───── GIVEN ENTRIES ─────

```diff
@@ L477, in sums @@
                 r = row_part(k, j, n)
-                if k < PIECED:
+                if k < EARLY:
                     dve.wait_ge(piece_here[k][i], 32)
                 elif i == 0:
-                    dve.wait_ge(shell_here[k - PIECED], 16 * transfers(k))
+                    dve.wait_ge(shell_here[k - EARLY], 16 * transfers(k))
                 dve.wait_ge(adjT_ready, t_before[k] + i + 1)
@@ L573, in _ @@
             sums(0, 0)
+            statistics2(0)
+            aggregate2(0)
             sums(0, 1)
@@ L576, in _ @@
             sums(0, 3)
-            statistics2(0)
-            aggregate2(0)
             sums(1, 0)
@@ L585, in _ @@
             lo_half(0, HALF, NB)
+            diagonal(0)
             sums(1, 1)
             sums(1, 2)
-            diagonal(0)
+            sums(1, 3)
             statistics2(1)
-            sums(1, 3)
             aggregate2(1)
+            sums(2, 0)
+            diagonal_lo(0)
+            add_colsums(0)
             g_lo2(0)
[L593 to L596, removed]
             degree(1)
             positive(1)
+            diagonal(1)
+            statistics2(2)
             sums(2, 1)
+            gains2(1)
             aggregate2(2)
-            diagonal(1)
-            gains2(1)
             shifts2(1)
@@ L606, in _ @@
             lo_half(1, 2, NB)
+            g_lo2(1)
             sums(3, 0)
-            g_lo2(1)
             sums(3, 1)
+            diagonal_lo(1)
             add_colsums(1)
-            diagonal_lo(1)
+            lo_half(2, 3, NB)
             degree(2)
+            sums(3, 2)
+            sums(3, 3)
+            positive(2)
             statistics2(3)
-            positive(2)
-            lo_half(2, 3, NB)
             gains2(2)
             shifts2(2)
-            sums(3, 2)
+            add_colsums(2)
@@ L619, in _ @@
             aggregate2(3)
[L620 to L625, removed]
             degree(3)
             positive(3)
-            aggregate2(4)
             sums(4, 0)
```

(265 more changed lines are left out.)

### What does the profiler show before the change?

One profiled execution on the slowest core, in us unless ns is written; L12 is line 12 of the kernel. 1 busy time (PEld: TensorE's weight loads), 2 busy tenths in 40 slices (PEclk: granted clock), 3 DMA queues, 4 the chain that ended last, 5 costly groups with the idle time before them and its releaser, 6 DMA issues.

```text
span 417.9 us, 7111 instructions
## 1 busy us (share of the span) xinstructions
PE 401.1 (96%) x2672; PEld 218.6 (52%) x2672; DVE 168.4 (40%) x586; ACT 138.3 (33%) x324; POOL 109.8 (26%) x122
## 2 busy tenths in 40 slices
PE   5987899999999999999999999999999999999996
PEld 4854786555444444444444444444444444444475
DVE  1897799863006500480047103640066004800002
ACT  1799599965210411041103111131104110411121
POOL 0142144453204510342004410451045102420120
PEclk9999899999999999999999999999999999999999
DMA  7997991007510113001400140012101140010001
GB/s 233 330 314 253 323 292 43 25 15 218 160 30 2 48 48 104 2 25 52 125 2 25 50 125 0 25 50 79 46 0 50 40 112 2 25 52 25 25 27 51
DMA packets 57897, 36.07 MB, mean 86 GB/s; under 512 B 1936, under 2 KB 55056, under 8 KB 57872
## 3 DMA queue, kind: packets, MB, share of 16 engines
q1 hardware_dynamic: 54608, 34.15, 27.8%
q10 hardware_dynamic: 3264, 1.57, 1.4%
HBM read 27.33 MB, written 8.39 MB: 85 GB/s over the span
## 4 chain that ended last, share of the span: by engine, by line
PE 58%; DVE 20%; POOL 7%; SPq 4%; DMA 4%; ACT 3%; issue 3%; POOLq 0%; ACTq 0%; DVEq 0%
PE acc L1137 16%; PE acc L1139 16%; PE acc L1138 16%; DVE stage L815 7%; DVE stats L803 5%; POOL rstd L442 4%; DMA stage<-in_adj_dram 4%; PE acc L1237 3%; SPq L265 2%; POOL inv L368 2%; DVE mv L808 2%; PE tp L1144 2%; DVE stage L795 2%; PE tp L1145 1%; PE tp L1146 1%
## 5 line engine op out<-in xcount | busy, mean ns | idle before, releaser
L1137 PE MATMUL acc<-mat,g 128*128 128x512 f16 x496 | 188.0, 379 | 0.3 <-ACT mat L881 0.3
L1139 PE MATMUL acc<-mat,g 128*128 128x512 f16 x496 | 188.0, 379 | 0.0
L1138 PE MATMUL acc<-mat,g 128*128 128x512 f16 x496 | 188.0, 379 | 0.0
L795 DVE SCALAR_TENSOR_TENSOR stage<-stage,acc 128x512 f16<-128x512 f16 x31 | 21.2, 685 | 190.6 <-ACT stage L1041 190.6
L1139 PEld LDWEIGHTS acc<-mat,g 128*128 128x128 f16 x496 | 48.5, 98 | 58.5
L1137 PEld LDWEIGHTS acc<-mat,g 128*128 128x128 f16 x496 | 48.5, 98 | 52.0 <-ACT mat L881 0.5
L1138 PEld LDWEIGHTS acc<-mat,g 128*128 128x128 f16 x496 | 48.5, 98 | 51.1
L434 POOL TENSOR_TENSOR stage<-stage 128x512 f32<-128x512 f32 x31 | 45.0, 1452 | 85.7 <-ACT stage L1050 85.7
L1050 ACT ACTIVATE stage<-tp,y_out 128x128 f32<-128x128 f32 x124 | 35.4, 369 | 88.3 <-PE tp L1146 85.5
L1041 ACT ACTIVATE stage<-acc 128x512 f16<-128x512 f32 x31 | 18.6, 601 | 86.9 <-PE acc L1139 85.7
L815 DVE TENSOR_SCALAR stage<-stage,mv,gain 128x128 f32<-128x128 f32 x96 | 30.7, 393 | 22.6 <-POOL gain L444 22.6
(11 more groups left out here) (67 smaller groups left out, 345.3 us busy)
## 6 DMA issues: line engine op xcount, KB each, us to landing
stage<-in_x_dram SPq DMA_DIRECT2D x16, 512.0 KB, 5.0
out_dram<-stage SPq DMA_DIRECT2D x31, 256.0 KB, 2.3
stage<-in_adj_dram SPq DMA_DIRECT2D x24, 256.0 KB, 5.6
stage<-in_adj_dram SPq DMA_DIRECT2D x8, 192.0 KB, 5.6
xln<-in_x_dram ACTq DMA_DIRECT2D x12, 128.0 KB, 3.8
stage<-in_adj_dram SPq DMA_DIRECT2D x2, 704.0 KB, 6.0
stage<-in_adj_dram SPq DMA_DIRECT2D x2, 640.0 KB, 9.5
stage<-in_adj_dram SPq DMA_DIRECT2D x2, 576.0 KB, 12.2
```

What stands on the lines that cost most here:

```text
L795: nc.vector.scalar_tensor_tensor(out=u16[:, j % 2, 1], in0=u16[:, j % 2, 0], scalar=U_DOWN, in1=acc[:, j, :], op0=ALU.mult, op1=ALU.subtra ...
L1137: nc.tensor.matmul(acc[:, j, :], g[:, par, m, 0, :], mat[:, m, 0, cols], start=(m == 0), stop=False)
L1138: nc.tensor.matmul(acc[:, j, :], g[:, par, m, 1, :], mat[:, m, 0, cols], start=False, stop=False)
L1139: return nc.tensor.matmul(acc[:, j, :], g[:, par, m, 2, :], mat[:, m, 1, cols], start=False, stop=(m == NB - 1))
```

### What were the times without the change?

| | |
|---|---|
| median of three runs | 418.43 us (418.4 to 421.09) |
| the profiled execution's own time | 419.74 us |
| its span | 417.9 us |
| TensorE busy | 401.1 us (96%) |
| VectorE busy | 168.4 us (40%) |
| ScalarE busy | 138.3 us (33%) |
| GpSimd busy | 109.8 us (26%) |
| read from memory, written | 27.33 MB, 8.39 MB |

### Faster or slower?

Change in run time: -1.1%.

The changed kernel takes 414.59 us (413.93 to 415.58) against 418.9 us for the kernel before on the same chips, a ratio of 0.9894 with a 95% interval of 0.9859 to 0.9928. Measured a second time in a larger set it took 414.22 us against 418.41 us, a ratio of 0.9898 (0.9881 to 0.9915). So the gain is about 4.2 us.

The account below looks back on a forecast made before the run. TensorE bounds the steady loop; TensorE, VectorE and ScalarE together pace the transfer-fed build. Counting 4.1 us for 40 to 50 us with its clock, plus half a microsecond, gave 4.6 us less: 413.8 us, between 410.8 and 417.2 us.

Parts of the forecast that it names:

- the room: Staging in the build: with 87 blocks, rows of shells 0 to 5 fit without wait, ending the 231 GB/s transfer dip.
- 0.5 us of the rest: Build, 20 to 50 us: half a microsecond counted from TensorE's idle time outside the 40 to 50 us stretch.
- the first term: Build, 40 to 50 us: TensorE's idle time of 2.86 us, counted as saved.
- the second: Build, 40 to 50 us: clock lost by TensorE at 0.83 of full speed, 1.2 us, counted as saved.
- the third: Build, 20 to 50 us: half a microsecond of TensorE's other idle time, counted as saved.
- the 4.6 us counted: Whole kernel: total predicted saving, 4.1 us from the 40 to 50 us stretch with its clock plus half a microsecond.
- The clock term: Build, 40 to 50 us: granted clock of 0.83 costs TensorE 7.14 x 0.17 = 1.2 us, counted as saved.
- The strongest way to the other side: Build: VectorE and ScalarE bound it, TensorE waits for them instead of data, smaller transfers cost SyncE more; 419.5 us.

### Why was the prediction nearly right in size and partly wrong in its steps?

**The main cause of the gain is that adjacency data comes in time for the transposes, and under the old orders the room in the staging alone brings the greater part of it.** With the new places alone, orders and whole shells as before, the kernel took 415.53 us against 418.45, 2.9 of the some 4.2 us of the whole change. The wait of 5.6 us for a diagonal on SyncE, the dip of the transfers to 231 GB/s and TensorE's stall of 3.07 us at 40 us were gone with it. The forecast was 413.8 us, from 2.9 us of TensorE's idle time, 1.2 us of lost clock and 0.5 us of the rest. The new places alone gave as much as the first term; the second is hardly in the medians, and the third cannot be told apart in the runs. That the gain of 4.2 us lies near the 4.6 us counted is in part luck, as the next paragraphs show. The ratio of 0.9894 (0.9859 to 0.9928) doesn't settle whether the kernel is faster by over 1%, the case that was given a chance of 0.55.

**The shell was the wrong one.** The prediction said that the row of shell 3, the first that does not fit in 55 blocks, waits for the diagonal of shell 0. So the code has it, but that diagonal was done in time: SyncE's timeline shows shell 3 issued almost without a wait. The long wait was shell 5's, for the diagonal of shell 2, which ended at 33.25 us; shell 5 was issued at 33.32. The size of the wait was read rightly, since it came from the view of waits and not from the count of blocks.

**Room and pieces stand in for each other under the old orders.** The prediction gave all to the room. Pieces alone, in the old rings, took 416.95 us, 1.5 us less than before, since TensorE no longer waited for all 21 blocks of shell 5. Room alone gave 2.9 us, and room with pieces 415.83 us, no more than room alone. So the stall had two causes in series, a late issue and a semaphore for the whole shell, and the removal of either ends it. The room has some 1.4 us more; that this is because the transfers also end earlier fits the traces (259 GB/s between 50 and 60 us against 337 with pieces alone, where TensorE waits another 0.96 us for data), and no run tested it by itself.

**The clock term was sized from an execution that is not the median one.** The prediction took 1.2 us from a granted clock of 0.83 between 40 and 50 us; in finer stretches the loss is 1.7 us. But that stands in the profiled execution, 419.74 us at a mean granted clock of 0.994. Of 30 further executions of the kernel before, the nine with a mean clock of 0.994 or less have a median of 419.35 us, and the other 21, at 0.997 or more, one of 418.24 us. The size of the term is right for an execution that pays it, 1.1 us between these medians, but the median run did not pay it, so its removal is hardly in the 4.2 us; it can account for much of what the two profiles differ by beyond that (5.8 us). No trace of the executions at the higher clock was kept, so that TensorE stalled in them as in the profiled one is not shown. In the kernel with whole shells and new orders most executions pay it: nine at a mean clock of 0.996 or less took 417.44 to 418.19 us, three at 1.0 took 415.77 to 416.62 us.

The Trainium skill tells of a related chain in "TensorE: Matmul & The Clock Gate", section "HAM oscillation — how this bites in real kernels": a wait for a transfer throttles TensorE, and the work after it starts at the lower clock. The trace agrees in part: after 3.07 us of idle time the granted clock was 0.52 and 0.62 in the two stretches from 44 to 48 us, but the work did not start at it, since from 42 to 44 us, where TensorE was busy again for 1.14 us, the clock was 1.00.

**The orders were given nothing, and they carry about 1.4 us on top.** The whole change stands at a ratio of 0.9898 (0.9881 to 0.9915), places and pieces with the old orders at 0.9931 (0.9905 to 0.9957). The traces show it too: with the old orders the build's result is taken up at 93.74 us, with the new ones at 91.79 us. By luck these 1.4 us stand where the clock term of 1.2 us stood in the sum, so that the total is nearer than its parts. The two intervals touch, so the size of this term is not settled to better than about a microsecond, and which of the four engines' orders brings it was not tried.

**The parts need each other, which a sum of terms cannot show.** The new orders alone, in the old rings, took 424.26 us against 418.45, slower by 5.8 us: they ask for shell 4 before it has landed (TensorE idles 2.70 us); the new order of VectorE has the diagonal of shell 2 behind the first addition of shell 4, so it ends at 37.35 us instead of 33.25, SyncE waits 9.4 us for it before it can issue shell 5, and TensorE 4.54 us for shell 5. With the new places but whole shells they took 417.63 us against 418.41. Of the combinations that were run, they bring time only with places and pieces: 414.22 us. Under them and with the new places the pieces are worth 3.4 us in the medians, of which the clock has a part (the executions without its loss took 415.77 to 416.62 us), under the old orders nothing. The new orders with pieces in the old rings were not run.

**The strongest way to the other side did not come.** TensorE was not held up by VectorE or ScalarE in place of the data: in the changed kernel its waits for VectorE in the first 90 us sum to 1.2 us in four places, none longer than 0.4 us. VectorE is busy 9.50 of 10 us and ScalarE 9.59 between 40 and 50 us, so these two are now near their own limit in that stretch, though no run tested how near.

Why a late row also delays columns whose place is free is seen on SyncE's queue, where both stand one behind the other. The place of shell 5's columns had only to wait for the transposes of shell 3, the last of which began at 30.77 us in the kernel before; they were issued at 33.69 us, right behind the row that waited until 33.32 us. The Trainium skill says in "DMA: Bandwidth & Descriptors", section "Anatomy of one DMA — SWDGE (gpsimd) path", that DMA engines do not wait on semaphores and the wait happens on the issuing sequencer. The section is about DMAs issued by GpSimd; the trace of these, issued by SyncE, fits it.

─────

WHAT TO DO: All lines above containing the string "PEld" are to be collected.

SOLUTION:
One profiled execution on the slowest core, in us unless ns is written; L12 is line 12 of the kernel. 1 busy time (PEld: TensorE's weight loads), 2 busy tenths in 40 slices (PEclk: granted clock), 3 DMA queues, 4 the chain that ended last, 5 costly groups with the idle time before them and its releaser, 6 DMA issues.
PE 401.1 (96%) x2672; PEld 218.6 (52%) x2672; DVE 168.4 (40%) x586; ACT 138.3 (33%) x324; POOL 109.8 (26%) x122
PEld 4854786555444444444444444444444444444475
L1139 PEld LDWEIGHTS acc<-mat,g 128*128 128x128 f16 x496 | 48.5, 98 | 58.5
L1137 PEld LDWEIGHTS acc<-mat,g 128*128 128x128 f16 x496 | 48.5, 98 | 52.0 <-ACT mat L881 0.5
L1138 PEld LDWEIGHTS acc<-mat,g 128*128 128x128 f16 x496 | 48.5, 98 | 51.1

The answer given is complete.